No matter what specialty, some forethought and care in the way that medical evidence is maintained can avert this problem.

For example, the electronic fetal monitor Strip is central to many obstetrical malpractice cases. A typical allegation is that the obstetrical team did not heed changes in the fetal heart pattern during labor, which should have alerted them to fetal distress. The strength of the defense usually lies in what the actual strips show. Often, the team makes handwritten notes on the original strip and this helps put into context what they saw on the strip. Without the original strip the defense can be seriously compromised. Sometimes (but not often) when the paper strip cannot be located, a computer generated copy of the data can be retrieved, but that version of the strip lacks the valuable notes written onto the original at the time of labor.

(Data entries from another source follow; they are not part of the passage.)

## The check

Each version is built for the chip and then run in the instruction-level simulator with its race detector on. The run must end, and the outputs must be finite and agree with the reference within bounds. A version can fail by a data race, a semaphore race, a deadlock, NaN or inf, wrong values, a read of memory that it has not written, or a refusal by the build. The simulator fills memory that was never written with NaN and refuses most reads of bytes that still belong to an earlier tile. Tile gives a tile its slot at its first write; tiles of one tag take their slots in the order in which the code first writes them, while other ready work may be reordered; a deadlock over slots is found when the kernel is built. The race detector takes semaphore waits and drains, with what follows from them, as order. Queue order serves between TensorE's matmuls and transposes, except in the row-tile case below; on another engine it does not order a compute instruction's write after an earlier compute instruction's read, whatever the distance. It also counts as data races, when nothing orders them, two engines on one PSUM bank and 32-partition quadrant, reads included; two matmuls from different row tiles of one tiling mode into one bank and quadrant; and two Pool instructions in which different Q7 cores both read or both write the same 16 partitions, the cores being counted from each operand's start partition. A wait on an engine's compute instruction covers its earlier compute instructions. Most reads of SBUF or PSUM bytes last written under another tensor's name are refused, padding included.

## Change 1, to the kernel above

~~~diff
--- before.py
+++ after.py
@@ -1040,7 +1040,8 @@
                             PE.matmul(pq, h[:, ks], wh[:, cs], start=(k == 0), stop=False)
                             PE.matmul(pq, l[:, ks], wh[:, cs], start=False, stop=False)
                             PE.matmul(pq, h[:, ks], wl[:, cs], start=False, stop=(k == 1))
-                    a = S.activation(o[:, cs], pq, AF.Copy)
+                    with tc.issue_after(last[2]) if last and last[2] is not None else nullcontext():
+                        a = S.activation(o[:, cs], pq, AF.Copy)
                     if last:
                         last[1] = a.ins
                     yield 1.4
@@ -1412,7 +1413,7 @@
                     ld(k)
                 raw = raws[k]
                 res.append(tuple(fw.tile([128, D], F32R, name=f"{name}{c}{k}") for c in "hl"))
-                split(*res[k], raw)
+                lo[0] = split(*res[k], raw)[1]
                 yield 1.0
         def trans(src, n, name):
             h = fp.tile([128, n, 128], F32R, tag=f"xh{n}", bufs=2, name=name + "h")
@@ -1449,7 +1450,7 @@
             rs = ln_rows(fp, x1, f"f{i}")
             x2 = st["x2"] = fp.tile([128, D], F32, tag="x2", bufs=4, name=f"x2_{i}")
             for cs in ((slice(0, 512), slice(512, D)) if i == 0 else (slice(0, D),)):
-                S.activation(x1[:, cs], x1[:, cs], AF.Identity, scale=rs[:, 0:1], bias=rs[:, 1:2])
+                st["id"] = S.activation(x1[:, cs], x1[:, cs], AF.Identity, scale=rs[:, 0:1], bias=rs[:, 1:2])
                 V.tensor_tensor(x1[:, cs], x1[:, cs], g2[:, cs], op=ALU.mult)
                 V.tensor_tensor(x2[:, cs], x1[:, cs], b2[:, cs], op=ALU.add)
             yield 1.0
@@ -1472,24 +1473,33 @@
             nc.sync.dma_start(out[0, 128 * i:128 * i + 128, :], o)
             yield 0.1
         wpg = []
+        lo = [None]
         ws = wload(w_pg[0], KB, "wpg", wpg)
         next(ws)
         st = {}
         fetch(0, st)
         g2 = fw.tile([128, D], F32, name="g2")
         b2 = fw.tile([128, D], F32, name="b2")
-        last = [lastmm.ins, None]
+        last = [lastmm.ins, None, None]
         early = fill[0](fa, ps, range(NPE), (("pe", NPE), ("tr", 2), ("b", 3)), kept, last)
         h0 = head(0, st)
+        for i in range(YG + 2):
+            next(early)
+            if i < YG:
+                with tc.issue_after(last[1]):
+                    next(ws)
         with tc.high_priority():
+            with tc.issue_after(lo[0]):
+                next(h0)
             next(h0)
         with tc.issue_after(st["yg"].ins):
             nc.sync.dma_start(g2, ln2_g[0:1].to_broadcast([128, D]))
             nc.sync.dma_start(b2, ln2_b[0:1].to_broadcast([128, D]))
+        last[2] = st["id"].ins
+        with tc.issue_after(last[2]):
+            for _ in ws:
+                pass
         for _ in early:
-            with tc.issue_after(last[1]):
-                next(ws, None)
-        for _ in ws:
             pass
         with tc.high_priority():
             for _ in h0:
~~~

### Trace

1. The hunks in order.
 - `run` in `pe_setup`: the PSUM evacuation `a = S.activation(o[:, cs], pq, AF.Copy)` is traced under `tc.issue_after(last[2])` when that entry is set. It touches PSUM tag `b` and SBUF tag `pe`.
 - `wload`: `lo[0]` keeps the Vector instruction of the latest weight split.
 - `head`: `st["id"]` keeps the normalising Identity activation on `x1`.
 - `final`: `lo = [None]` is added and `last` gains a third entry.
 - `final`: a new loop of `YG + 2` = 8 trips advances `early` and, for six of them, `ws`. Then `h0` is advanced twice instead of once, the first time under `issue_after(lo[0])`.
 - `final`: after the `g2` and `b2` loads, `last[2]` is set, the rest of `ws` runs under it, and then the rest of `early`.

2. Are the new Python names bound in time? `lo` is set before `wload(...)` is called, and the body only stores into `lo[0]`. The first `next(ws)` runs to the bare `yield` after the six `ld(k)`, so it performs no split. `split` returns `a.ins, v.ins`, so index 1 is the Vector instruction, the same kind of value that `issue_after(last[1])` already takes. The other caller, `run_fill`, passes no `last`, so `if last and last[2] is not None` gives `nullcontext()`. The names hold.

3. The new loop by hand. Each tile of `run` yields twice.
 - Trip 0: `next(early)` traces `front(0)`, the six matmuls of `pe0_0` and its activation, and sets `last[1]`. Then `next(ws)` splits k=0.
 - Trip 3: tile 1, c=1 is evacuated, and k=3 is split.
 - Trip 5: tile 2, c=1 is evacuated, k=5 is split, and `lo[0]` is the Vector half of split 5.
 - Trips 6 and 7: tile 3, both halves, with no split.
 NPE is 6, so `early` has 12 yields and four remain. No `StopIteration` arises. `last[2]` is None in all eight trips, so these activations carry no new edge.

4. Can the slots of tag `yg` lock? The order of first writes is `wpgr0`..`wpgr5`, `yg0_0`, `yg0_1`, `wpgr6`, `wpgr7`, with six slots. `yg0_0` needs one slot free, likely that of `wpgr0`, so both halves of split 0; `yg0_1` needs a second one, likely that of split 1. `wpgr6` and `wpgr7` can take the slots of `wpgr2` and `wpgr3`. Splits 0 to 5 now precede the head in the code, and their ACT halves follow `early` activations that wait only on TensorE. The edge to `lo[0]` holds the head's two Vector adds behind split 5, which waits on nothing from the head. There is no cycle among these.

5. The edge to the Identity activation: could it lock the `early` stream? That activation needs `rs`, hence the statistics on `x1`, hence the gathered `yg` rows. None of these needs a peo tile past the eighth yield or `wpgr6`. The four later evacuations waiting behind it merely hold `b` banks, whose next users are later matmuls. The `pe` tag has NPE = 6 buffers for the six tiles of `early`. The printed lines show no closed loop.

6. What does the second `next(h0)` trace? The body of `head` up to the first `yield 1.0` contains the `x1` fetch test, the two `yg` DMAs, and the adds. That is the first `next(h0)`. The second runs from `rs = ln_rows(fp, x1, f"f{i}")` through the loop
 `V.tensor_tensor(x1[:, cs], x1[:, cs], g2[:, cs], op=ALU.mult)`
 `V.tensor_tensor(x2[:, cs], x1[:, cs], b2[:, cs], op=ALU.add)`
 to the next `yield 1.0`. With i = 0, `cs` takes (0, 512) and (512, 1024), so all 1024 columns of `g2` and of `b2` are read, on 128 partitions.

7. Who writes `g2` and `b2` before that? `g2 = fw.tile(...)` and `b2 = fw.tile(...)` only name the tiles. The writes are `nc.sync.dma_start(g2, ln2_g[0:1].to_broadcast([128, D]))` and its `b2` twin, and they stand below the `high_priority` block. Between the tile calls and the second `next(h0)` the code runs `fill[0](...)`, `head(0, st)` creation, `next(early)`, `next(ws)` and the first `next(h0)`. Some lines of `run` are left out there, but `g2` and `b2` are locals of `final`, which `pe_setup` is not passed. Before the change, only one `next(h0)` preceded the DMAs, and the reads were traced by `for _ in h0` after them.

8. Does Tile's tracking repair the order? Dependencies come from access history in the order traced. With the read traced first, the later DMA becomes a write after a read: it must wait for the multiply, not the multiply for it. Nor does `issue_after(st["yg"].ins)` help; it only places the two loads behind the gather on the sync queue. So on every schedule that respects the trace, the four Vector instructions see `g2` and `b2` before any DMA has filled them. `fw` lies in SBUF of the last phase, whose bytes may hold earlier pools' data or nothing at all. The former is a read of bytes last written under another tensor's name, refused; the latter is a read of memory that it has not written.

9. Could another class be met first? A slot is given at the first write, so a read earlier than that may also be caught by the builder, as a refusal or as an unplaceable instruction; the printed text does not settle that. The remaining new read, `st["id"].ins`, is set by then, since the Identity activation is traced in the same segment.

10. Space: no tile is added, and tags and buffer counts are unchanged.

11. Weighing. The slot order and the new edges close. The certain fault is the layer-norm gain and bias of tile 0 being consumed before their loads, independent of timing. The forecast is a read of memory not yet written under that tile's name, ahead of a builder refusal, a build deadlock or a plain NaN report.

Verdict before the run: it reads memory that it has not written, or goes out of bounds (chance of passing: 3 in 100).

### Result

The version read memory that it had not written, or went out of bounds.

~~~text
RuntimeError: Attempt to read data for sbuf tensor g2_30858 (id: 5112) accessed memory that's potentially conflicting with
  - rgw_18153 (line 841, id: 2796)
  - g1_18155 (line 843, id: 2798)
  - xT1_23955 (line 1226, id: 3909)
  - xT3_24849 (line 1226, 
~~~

Most institutions do not consider the original Electronic Fetal Monitor Strip to be part of the official medical record, and it is not stored in the Medical Records Dept. How these strips are stored—whether they are signed out or tracked, and how long the originals are kept—varies greatly from institution to institution.

In the event of a bad obstetrical outcome, it would be wise to take steps to ensure that the original strip is sequestered and maintained by the hospital until the time within which a legal claim can be brought on behalf of the minor has lapsed. While it seems obvious that this should be done with strips from labor and delivery, it should also be done for those strips generated by Non-Stress Testing, whether performed the office or in the hospital.

In breast cancer litigation, the loss of the original films has been problematic (although less often since digital mammography). Often patients take their original films to their surgeon, or oncologist, and the result is that the radiologist loses access to those films. What happens when a defendant in a lawsuit tries to defend his or her radiologic interpretation and those original films cannot be located? While copies may exist, copies do not contain the same degree of detail and information on which the doctor relied when interpreting the original images.

Another key piece of evidence that often is not part of the official medical record are the History Forms completed by the Patient at the time of each mammogram. These forms can contain crucial information regarding whether the patient expressed any specific family or other history, or pointed out any worrisome area of either breast. Most radiology departments store these forms in the film jacket with the images; as a result, when the images leave the facility, so do these irreplaceable forms. At the very least, every radiology department should have a uniform and reliable method of maintaining a copy of the History Forms, tracking who took the films and on what date, whether they are supposed to be returned, and whether the originals or copies were taken.

If in the event of a bad outcome, if there is any question whether a medical device malfunctioned it is imperative that you take steps to ensure the device is identified and retained. This should be coordinated with hospital risk management or legal counsel.

Lost evidence can take a defensible case and destroy the ability to put forth an effective and credible defense. Simple steps to maintain not only the traditional medical record, but those important pieces of medical information stored separately from the chart, can go a long way in preserving a physician’s ability to defend his or her care.

For Resource, I’m Ellen Epstein Cohen.